No, you’re gonna wanna watch Being Eddie because when Eddie Murphy wants to be, he’s a spectacular storyteller and, as everybody already knows, an expert mimic. When he reflects on his admiration for Richard Pryor or Muhammad Ali, the pleasure of the moment is contagious. While the primary focus of the documentary is on Eddie Murphy as a wise guru with a 40,000-foot view on comedy, Hollywood and stardom, sometimes Wall gets lucky and Murphy goes off-the-cuff on something utterly random — like his love for MTV’s Ridiculousness, which he sincerely calls the best show on television and compares, in weirdly convincing fashion, to the films of Alejandro Jodorowsky. Moments like that contributed most to my enjoyment of Being Eddie.

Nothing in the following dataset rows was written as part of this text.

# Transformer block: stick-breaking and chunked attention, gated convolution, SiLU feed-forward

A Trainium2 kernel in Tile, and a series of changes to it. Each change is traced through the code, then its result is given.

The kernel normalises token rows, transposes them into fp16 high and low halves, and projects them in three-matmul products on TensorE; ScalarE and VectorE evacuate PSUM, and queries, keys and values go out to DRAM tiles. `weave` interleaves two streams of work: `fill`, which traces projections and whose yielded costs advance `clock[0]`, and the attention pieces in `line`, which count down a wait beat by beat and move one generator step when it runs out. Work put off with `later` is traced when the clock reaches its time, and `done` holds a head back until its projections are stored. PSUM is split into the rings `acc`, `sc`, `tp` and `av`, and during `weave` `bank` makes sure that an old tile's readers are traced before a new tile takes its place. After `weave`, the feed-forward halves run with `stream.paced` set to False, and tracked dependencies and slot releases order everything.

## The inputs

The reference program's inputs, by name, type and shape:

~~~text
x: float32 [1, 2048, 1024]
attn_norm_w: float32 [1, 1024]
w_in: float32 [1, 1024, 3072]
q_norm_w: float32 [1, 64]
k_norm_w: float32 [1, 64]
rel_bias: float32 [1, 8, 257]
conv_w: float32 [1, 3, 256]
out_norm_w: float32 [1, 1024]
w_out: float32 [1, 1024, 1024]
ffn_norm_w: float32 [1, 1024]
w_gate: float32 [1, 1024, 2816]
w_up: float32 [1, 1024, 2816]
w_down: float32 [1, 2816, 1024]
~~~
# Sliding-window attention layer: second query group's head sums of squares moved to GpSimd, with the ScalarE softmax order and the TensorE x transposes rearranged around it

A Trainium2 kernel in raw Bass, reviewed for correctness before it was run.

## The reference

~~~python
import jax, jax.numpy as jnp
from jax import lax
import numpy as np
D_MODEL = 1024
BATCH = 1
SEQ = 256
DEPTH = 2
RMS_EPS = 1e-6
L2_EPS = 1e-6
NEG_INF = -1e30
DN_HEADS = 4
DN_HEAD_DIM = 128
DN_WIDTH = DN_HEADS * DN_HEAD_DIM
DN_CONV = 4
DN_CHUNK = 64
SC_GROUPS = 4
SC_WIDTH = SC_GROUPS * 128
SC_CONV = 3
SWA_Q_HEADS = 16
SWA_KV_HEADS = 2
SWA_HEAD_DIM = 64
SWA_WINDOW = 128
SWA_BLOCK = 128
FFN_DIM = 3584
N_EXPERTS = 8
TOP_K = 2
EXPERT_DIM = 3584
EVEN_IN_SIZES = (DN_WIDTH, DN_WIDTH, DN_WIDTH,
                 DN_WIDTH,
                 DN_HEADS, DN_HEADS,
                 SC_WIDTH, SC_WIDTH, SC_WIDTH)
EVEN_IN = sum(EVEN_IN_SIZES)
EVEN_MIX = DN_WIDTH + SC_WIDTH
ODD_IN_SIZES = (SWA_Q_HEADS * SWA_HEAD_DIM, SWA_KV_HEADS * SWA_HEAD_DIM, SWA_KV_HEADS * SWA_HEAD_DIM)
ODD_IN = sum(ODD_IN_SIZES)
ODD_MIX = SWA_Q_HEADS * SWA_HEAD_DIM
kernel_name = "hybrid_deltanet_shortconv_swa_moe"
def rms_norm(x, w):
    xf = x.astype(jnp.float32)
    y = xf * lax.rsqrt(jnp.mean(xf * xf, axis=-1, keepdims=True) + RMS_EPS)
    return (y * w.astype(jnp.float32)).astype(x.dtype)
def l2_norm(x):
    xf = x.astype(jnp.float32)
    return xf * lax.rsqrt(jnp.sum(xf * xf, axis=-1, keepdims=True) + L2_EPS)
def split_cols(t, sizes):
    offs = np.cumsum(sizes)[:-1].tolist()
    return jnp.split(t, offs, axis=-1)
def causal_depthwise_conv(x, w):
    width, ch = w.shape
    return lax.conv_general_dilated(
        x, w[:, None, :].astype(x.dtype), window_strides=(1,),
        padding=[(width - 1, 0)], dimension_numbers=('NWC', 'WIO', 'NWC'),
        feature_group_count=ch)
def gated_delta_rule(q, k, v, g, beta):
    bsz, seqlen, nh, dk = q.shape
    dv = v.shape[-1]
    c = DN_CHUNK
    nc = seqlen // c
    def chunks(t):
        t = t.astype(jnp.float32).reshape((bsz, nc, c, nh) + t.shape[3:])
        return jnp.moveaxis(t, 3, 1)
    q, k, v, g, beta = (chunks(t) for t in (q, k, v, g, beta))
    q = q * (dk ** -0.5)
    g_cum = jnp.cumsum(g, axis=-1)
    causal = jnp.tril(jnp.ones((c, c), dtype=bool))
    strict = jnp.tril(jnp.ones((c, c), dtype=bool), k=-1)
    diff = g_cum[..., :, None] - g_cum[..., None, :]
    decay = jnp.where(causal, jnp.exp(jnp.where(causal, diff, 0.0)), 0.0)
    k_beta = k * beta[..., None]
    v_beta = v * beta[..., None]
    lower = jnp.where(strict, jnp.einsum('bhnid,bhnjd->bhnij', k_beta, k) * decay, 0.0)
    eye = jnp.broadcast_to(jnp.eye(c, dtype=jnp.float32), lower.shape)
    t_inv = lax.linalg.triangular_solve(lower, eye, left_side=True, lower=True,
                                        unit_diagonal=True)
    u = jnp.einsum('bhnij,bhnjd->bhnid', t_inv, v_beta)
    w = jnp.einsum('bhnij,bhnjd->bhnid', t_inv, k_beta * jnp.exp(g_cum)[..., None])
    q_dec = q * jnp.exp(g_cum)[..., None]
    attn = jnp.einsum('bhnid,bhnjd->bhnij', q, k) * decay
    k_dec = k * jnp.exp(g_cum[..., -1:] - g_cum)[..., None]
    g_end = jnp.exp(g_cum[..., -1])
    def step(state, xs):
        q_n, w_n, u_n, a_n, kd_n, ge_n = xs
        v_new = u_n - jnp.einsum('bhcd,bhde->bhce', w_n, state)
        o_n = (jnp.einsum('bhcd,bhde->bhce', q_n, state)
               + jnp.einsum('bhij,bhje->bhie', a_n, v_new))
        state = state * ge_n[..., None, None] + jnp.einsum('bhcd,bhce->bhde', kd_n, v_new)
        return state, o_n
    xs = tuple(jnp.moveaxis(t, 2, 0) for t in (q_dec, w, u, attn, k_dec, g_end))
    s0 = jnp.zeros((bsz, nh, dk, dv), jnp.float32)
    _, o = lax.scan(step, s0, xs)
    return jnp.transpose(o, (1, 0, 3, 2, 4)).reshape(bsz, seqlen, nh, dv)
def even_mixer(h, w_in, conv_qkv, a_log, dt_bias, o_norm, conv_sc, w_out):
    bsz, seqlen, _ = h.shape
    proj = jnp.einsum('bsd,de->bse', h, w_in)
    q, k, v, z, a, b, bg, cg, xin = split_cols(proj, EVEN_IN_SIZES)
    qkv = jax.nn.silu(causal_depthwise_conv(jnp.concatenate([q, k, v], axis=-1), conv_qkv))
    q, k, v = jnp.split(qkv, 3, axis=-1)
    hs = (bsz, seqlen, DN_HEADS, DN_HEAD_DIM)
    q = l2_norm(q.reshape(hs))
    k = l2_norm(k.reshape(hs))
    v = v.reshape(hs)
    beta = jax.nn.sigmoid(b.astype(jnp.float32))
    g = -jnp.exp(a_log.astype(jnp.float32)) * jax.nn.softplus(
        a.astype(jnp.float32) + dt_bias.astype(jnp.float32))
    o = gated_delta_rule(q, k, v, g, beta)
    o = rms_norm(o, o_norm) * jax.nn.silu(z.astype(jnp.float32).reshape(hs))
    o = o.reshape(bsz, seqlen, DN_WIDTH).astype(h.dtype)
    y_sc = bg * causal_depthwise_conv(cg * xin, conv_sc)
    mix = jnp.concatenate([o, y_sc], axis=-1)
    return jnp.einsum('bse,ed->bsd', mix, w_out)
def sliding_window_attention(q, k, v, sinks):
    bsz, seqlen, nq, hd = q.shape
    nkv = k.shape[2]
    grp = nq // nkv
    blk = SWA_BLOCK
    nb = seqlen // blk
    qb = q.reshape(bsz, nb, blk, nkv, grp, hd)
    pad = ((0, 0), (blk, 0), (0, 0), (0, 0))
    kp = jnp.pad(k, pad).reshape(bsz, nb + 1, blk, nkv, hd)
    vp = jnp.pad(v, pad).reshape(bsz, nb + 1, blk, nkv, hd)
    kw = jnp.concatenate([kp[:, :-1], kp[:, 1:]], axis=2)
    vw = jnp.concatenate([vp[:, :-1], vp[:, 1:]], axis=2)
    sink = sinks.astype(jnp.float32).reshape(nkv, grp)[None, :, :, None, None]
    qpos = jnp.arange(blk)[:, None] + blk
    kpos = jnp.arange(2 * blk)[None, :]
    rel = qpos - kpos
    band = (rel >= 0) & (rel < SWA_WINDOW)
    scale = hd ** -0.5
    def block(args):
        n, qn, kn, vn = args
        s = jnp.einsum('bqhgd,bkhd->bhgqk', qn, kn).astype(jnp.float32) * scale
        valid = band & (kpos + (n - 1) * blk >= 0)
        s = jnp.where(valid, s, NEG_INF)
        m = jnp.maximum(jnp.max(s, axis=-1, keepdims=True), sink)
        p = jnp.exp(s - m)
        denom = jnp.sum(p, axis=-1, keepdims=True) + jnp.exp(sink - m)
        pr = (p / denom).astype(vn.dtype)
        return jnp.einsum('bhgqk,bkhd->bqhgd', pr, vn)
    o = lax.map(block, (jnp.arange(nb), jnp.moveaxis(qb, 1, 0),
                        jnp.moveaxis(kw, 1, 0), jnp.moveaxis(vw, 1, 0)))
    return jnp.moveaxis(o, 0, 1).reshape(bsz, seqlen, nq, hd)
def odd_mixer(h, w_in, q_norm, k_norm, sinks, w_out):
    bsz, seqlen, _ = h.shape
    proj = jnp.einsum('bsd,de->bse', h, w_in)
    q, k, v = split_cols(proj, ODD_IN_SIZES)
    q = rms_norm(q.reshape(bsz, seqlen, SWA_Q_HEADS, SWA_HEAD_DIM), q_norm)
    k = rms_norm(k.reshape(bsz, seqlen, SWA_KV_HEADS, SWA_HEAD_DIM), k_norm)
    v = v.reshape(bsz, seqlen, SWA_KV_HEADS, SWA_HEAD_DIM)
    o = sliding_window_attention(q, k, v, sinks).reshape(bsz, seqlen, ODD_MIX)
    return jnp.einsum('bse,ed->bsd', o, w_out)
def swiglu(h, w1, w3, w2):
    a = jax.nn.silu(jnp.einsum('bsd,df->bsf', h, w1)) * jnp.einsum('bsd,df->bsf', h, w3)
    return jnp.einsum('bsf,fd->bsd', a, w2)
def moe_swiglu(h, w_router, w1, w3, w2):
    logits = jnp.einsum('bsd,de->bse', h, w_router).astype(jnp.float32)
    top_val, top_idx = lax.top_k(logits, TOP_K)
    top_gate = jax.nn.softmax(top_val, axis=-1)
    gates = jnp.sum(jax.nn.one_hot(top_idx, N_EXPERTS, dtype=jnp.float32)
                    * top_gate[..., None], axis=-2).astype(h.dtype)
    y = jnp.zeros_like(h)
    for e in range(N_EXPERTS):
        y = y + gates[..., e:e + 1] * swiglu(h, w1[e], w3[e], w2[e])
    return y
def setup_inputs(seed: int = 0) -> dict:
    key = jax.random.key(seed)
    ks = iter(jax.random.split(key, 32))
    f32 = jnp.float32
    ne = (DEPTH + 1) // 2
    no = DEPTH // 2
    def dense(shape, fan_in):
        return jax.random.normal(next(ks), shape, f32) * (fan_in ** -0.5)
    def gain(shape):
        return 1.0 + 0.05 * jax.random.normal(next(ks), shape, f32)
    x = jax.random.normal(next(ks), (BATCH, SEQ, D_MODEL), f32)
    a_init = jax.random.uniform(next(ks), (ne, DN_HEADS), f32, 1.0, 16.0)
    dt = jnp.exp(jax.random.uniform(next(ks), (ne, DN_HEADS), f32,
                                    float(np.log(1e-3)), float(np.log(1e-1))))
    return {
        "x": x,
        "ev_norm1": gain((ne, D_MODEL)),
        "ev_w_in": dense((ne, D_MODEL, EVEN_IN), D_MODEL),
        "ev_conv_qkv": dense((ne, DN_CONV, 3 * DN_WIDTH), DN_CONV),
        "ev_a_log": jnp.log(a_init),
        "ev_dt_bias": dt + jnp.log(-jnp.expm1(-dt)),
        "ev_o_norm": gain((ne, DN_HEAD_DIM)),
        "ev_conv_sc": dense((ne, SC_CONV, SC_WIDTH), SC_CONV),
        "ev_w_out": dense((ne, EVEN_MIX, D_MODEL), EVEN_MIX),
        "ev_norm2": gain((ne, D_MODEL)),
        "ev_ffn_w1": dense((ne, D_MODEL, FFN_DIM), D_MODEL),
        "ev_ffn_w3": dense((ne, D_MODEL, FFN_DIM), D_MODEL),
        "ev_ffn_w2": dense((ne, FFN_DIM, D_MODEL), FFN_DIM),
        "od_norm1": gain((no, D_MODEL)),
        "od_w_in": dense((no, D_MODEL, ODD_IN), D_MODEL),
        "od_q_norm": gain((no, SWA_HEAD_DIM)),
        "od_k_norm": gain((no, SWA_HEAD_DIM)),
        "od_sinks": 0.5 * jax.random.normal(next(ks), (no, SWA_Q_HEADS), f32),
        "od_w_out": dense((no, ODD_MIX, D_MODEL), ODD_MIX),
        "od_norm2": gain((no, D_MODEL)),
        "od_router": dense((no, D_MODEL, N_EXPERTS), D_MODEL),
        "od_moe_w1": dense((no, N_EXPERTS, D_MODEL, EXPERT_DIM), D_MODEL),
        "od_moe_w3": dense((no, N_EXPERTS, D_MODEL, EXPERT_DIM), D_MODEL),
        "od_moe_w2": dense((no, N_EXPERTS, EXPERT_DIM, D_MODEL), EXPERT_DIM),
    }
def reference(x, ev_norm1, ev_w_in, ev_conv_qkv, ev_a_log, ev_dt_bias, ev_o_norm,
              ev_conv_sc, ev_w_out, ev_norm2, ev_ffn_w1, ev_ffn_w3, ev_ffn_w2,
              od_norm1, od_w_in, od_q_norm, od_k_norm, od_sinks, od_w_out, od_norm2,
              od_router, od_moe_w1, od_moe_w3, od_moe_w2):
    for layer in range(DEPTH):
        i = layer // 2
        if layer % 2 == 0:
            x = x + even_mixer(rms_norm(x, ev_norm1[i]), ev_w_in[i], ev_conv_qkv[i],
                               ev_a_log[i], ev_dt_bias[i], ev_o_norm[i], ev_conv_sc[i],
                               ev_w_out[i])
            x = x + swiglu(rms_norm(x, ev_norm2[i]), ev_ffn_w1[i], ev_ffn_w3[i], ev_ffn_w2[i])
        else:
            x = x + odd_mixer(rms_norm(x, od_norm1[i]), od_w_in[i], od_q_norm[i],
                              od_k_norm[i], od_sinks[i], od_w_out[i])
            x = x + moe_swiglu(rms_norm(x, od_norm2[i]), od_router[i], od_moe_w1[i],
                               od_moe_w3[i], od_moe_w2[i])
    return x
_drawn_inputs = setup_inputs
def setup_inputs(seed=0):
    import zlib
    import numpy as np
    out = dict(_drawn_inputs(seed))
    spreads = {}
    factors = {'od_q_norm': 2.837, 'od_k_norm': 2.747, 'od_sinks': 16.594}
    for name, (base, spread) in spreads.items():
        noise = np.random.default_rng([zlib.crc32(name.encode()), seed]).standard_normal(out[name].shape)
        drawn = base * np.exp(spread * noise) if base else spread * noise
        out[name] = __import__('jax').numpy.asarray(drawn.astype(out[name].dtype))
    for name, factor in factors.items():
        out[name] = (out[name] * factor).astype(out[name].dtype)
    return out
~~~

At his peak, Murphy often came across in interviews as canned, cantankerous or just uncomfortable, which might be a product of his having to deal with interviewers like Jay Leno. In recent years, though, Murphy has been on a crusade to make himself more approachable on his own terms. He did a great interview with Seinfeld on Comedians in Cars Getting Coffee. Many bigger topics and more obvious targets in his career — from his early career explosion in 48 Hours to the representational triumph of Boomerang — were discussed with Murphy and many of the same talking heads (Jamie Foxx, Reginald Hudlin, Kevin Hart) in recent Apple documentary Number One on the Call Sheet. But none of these pieces of image readjustment have come with the weight of Netflix’s algorithm, or access to Eddie Murphy’s sweet pad.